Contemporary AI technologies offer a remarkable simulacrum of human language, to the extent that they are now in regular use in contexts ranging from computer programming to essay writing to virtual dating. Given their general effectiveness in many settings, it seems reasonable to ask whether these systems "have concepts": do they "understand" their language input and the responses that they generate? Do they "know" about the world? If they do, how would we tell? These questions have also been posed of other intelligent behaving systems, including animals, infants and children, people with atypical patterns of neuro-cognitive development, and patients suffering from cognitive and language impairments following brain injury. Over the years scientists have innovated clever ways of assessing what kinds of language and cognitive behaviors such populations can/cannot do, which provide a toolbox for evaluating contemporary AI capabilities. In this talk I will suggest that current models show patterns of success and failure that are unlike any naturally intelligent system, and that such patterns highlight aspects of human cognition and language that, while not really recognized in most prior work, may be essential to what we mean by the word "concept."
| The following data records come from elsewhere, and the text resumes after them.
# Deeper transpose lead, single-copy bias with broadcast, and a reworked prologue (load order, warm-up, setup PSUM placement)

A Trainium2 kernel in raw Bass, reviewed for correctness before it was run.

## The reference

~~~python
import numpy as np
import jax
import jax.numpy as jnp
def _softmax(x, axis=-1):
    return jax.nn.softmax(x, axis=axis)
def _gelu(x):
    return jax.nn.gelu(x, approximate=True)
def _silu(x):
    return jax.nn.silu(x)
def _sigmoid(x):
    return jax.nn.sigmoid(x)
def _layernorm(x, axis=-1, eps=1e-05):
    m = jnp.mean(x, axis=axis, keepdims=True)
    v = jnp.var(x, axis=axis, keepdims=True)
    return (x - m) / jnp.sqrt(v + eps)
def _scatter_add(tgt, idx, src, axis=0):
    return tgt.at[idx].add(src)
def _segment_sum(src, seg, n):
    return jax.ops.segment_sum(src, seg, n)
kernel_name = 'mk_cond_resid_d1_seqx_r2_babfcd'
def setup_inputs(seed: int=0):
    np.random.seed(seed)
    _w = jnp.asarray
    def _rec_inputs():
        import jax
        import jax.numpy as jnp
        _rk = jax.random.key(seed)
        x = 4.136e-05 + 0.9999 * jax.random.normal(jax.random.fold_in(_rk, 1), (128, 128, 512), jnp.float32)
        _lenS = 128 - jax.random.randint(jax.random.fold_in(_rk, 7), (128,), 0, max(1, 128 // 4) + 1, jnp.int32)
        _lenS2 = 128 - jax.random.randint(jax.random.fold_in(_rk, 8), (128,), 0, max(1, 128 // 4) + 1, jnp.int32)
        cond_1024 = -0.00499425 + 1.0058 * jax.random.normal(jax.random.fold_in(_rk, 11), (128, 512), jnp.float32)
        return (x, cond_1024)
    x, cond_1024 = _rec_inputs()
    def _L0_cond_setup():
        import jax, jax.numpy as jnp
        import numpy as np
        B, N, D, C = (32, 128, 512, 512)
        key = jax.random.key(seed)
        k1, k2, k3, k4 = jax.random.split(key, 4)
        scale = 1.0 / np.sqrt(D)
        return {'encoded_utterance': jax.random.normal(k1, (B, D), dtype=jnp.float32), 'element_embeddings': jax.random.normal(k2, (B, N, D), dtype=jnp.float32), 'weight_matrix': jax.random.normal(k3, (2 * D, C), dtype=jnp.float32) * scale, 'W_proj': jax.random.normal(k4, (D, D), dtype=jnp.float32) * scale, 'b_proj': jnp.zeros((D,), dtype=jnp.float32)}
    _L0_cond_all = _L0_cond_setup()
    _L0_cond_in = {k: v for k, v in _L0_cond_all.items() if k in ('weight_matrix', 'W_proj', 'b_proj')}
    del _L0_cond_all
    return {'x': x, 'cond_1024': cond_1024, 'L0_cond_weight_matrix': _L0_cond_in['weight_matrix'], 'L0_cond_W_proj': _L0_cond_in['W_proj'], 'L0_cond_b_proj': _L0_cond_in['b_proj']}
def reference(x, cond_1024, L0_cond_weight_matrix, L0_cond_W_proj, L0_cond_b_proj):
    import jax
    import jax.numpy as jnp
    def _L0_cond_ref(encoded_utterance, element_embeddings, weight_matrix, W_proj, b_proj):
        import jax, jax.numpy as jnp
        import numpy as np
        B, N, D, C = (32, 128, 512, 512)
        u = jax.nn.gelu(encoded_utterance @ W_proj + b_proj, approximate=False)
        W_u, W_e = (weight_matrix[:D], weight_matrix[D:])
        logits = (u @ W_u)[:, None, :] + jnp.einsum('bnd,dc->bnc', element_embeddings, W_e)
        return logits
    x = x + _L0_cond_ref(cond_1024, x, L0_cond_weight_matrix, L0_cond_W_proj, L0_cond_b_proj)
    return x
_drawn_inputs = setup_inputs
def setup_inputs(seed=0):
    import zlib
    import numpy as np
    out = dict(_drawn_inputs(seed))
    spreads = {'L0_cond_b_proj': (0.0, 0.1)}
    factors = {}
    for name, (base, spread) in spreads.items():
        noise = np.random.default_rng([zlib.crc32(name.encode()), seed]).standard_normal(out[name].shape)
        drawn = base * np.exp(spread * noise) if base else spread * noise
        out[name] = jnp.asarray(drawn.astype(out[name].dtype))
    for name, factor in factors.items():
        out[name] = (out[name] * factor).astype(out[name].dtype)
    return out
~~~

- Dr Guy Emerson (Cambridge)
Title: The possibility and impossibility of computing meaning
Past work has shown that many aspects of natural language semantics can be modelled using tools from logic and probability theory. I will first discuss how it is possible to train such a model in practice on various kinds of data, and how the probabilistic logical structure of the model is important for generalisation. Turning to the future, I will take stock of the bigger picture, and explain why it is (unfortunately) impossible for such a model to satisfy all the properties we might ideally expect, including computational tractability and logical/probabilistic coherence. I will sketch a new approach to probabilistic modelling, which maintains tractability by relaxing the strict demands of Bayesian inference. This has the potential to explain how patterns of language use arise as a result of computationally constrained minds interacting with a computationally demanding world.